Kültürel değerler görücüye çıktı

Kültürel değerler görücüye çıktı

Somut Olmayan Kültürel Miras Tanıtım Günleri, Atatürk Kültür Merkezi’nde kapılarını açtı. UNESCO tarafından koruma altına alınan 16 kültürel değer Ankaralılarla buluştu.

Örf, adet, gelenek, görenek, sözlü gelenek, gösteri, şölen gibi tanımları içeren Türkiye'nin somut olmayan kültürel değerlerinin tanıtılacağı Somut Olmayan Kültürel Miras Tanıtım Günleri kapılarını açtı. UNESCO tarafından koruma altına alınan 16 kültürel değerin özüne uygun şekilde anlatılacağı fuarda kültürel değerlerimizin yeni nesillere aktarımı amaçlanıyor.

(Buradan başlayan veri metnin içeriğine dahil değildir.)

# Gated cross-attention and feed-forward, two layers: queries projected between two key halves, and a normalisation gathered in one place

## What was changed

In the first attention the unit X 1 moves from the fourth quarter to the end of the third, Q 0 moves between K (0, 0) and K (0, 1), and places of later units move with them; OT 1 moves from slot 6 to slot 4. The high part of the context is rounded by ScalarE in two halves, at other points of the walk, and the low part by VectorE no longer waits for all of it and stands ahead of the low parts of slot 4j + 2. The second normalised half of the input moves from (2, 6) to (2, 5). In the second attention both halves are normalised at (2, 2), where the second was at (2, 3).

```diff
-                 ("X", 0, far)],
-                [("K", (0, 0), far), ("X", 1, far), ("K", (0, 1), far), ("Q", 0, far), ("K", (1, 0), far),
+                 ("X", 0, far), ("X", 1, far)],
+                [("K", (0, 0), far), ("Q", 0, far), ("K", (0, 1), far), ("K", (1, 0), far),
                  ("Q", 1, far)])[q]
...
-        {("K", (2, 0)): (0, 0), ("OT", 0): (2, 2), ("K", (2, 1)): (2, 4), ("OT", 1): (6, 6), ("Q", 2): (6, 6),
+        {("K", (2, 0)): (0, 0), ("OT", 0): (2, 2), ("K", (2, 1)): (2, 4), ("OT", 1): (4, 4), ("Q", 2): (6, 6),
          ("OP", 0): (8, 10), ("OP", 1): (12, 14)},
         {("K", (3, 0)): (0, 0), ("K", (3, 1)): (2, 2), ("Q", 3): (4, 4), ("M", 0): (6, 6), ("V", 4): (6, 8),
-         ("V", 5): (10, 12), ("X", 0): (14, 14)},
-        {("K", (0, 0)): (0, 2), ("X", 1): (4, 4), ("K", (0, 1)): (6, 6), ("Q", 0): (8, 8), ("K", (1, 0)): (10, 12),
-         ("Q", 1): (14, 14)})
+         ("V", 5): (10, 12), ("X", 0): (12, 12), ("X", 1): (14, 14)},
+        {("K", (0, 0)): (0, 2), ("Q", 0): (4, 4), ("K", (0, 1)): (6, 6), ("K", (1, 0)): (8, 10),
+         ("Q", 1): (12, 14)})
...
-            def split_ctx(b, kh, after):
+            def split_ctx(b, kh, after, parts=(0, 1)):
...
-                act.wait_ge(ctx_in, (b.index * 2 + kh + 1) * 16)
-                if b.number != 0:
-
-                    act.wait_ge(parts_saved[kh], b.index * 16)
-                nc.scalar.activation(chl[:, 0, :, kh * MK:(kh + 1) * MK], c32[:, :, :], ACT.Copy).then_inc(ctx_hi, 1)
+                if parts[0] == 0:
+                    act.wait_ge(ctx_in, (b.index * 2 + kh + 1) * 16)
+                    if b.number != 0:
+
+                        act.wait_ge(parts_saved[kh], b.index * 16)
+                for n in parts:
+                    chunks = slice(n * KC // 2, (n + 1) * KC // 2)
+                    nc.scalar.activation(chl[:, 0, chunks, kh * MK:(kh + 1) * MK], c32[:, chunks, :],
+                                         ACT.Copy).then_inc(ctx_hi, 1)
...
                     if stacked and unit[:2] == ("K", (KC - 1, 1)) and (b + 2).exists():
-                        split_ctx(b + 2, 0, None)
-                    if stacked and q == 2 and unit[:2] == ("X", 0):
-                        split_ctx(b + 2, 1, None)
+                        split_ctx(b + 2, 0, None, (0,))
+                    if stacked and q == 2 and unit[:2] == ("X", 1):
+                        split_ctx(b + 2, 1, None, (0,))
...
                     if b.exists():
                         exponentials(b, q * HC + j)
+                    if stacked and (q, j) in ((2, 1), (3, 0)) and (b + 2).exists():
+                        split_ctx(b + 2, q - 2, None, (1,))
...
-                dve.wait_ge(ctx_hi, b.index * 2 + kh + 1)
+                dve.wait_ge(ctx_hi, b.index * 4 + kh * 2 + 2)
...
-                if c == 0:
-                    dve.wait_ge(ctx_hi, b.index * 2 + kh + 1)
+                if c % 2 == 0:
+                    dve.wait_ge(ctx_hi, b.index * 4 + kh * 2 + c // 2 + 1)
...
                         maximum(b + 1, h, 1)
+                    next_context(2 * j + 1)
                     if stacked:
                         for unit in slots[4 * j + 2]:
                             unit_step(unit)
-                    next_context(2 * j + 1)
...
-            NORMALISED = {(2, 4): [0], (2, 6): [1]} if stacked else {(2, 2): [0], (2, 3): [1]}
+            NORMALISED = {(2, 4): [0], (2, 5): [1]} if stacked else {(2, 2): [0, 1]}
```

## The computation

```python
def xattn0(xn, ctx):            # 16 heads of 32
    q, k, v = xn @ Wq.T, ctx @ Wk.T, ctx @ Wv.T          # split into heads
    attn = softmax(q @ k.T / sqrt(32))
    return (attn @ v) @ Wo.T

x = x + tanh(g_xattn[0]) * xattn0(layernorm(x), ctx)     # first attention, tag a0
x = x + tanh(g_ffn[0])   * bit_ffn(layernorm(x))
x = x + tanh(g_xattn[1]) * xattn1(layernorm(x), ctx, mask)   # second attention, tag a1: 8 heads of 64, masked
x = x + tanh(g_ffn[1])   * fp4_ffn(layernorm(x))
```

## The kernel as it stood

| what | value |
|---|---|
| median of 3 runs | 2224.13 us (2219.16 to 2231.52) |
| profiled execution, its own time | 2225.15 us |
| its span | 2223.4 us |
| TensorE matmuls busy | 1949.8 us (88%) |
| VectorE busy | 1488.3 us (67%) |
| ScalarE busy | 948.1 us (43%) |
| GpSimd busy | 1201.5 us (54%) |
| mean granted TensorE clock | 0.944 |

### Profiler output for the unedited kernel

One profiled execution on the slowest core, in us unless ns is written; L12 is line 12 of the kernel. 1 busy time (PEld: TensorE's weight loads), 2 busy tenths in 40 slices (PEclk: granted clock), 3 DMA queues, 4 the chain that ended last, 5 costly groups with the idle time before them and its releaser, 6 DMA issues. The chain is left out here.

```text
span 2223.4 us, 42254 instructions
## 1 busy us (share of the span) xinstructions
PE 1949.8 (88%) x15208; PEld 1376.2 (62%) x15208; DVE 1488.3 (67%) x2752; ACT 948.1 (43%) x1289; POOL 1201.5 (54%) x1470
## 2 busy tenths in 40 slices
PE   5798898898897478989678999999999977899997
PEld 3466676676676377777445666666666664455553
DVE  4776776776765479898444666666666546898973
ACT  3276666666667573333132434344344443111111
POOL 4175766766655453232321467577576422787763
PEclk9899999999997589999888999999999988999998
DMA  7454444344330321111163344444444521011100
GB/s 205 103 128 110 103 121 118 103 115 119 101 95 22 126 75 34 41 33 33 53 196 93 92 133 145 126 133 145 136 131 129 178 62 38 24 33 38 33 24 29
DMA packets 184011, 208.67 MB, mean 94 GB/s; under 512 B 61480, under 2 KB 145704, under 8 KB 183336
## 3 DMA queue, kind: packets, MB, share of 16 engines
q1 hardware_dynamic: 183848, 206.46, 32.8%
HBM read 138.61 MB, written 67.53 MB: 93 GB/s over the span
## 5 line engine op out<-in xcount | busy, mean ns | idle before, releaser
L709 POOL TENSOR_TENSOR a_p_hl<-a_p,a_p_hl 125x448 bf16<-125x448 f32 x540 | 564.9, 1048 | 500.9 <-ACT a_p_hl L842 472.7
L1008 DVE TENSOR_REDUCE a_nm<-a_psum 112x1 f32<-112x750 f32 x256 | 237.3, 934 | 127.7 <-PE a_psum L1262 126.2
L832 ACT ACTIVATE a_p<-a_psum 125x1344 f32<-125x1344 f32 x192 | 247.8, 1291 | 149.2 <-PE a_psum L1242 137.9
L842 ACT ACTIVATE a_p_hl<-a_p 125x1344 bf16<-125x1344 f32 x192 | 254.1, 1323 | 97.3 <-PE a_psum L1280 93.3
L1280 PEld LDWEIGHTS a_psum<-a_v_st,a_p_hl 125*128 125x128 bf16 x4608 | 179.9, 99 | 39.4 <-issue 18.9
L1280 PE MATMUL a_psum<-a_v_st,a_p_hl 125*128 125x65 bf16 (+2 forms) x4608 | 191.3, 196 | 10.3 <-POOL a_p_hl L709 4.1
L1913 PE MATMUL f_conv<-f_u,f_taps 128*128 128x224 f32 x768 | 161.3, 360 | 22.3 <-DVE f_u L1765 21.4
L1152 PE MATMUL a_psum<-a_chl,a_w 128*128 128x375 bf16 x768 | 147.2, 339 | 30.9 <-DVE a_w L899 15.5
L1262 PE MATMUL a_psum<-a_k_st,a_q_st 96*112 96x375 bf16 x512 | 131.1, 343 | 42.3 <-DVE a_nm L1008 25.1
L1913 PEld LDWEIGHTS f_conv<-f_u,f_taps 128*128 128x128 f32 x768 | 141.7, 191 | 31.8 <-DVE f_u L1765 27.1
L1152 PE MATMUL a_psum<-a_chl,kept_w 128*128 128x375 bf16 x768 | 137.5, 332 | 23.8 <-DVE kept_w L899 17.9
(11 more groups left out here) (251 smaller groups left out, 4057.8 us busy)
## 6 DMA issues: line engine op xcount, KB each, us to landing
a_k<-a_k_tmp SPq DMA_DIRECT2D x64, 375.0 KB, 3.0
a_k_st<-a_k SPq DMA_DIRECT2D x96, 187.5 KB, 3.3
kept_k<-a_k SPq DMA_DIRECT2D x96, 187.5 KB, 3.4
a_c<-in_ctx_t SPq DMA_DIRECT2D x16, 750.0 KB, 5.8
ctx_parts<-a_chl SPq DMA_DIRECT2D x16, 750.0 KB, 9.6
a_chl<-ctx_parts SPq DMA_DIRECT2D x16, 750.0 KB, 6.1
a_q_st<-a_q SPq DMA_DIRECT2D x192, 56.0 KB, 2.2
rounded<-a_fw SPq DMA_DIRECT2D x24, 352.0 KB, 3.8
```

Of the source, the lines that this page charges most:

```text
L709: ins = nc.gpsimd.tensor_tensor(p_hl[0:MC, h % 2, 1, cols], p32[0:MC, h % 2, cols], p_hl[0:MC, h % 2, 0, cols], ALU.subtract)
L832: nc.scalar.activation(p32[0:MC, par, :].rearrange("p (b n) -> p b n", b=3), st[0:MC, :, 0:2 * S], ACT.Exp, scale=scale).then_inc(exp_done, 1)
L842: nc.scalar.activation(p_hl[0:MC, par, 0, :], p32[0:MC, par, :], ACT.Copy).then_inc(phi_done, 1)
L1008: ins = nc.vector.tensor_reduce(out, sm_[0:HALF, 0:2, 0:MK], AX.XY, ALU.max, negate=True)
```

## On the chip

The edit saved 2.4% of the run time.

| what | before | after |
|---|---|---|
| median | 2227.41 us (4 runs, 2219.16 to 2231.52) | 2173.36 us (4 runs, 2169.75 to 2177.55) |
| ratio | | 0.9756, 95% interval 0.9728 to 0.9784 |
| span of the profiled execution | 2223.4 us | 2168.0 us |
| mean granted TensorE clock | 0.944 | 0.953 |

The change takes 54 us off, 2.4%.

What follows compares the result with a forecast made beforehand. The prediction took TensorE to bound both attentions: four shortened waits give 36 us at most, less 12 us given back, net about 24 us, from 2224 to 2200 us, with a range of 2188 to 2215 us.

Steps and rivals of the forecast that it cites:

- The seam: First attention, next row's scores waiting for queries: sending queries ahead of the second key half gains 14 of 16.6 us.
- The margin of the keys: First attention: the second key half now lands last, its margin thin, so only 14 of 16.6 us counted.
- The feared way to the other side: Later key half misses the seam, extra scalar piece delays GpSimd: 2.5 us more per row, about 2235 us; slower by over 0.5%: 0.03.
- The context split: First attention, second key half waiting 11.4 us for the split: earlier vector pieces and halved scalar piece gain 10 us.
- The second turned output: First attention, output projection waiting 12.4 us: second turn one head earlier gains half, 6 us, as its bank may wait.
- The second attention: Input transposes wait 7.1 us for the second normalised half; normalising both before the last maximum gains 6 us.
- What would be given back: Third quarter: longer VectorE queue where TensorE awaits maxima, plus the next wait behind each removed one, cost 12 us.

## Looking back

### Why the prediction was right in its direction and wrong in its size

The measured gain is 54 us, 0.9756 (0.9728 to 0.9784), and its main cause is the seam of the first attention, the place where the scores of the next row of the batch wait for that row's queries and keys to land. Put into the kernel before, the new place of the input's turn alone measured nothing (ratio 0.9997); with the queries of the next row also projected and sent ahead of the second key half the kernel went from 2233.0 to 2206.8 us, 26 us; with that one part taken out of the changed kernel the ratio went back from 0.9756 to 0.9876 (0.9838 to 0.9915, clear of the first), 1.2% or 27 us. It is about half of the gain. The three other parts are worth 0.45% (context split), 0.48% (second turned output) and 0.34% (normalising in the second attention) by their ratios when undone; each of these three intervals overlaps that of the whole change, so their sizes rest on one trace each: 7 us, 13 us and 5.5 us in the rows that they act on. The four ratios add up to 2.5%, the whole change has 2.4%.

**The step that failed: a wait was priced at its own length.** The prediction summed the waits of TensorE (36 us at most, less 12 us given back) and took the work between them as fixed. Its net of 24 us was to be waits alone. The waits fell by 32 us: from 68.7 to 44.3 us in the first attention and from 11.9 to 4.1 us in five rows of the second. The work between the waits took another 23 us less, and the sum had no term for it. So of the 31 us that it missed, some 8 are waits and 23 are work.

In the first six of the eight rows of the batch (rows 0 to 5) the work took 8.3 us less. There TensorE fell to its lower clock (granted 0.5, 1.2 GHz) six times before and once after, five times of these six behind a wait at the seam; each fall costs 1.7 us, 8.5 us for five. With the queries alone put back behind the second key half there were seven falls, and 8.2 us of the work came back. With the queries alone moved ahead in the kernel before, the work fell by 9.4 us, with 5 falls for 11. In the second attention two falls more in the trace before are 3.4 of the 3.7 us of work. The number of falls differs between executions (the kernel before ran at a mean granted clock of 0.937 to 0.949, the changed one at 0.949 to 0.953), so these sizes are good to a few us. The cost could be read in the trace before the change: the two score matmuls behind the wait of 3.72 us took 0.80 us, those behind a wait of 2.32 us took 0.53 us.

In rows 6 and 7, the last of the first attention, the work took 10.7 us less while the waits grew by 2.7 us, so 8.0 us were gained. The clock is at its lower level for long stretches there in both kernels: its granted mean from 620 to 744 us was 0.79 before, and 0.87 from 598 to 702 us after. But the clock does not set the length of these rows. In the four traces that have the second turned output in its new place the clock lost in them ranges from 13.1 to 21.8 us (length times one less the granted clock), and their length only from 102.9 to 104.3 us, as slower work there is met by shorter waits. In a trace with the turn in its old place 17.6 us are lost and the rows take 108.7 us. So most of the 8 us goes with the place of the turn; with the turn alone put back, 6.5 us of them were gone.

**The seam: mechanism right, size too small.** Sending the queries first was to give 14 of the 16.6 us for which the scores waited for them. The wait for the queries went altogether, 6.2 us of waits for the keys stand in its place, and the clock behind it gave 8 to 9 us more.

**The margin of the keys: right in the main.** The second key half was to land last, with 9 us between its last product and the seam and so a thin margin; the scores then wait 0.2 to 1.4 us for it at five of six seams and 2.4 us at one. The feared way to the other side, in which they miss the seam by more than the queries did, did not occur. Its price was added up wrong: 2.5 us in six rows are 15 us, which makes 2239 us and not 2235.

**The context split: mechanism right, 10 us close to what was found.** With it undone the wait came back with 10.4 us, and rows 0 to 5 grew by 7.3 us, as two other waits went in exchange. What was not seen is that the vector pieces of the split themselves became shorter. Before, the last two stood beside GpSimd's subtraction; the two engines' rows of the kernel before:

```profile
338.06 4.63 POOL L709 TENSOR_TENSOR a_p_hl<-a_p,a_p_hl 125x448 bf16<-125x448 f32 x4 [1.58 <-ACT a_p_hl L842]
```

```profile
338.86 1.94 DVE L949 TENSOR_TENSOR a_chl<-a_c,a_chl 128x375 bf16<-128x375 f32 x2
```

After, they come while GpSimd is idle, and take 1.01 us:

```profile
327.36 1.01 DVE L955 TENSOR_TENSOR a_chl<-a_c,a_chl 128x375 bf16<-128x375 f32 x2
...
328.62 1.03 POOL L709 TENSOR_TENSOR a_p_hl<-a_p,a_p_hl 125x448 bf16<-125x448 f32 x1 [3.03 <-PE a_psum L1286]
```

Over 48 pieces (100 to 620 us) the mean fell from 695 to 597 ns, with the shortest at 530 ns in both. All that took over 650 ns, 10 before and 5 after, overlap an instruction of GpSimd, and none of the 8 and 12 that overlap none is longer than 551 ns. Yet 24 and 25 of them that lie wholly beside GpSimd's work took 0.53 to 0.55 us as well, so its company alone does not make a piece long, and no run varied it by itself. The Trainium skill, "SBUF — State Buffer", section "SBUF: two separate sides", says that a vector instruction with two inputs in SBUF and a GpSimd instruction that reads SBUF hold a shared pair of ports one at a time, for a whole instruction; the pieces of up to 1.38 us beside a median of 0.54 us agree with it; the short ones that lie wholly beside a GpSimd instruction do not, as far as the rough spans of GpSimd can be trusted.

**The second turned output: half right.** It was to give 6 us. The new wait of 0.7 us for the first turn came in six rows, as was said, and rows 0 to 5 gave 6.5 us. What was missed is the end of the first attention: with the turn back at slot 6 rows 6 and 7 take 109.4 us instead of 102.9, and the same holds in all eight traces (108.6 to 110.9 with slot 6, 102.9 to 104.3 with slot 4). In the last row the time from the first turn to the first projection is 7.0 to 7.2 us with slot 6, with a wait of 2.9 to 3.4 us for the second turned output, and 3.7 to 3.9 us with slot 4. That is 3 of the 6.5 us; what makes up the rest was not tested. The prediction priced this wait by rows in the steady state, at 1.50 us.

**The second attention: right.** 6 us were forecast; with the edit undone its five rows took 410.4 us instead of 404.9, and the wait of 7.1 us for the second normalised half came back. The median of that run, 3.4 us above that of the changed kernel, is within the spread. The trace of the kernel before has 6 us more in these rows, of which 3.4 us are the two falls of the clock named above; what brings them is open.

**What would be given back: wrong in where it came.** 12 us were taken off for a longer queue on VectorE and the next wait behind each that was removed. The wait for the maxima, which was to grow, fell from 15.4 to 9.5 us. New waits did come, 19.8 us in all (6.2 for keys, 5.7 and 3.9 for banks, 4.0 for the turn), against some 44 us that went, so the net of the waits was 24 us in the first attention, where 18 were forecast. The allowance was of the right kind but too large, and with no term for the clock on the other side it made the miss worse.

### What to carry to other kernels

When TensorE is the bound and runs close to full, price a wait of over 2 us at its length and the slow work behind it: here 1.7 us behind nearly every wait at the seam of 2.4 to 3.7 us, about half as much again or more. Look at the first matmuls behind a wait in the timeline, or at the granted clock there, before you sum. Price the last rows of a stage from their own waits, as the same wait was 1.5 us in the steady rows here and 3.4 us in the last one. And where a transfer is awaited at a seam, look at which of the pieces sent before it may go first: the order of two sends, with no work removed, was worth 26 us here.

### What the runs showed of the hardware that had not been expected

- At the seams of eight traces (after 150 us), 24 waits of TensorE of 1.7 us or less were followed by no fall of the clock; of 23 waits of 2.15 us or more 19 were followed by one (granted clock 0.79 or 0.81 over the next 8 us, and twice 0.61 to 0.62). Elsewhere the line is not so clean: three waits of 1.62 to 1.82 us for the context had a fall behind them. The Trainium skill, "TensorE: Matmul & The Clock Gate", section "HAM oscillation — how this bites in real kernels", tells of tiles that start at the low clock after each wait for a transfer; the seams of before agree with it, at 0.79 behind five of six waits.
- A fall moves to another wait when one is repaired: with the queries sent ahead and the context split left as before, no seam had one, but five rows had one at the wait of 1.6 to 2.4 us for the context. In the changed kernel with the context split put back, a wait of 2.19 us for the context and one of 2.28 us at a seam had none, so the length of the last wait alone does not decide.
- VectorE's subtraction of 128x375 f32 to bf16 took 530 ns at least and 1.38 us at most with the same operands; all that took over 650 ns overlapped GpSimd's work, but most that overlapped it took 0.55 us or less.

İLK DEFA BİR ETKİNLİKLE ANLATILIYOR

dsc_0183.jpg

26 Nisan Perşembe günü kapılarını açan fuar 29 Nisan 2018 tarihine kadar ziyaret edilebilecek. Fuarı organize eden Ruan Fuarcılık ve proje ortaklarından olan Anadolu Turizm İşletmecileri Derneği’nin (ATİD) organizatörlüğüyle düzenlenen fuarda UNESCO tarafından koruma altına alınan 16 kültürel miras ögesi ilk defa bir etkinlikle anlatılıyor. Koruma altına alınan 16 kültürel mirasın içinde Meddahlık, Meslevi Sema Töreni, Nevruz, Alevi-Bektaşilik Geleneği, Mesir Macunu Festivali, Anadolu'da hala önem verilen kına gecesi, asker uğurlama, damat tıraşı gibi ritüellerin örf ve adetlere uygun olarak gerçekleştiriliyor. 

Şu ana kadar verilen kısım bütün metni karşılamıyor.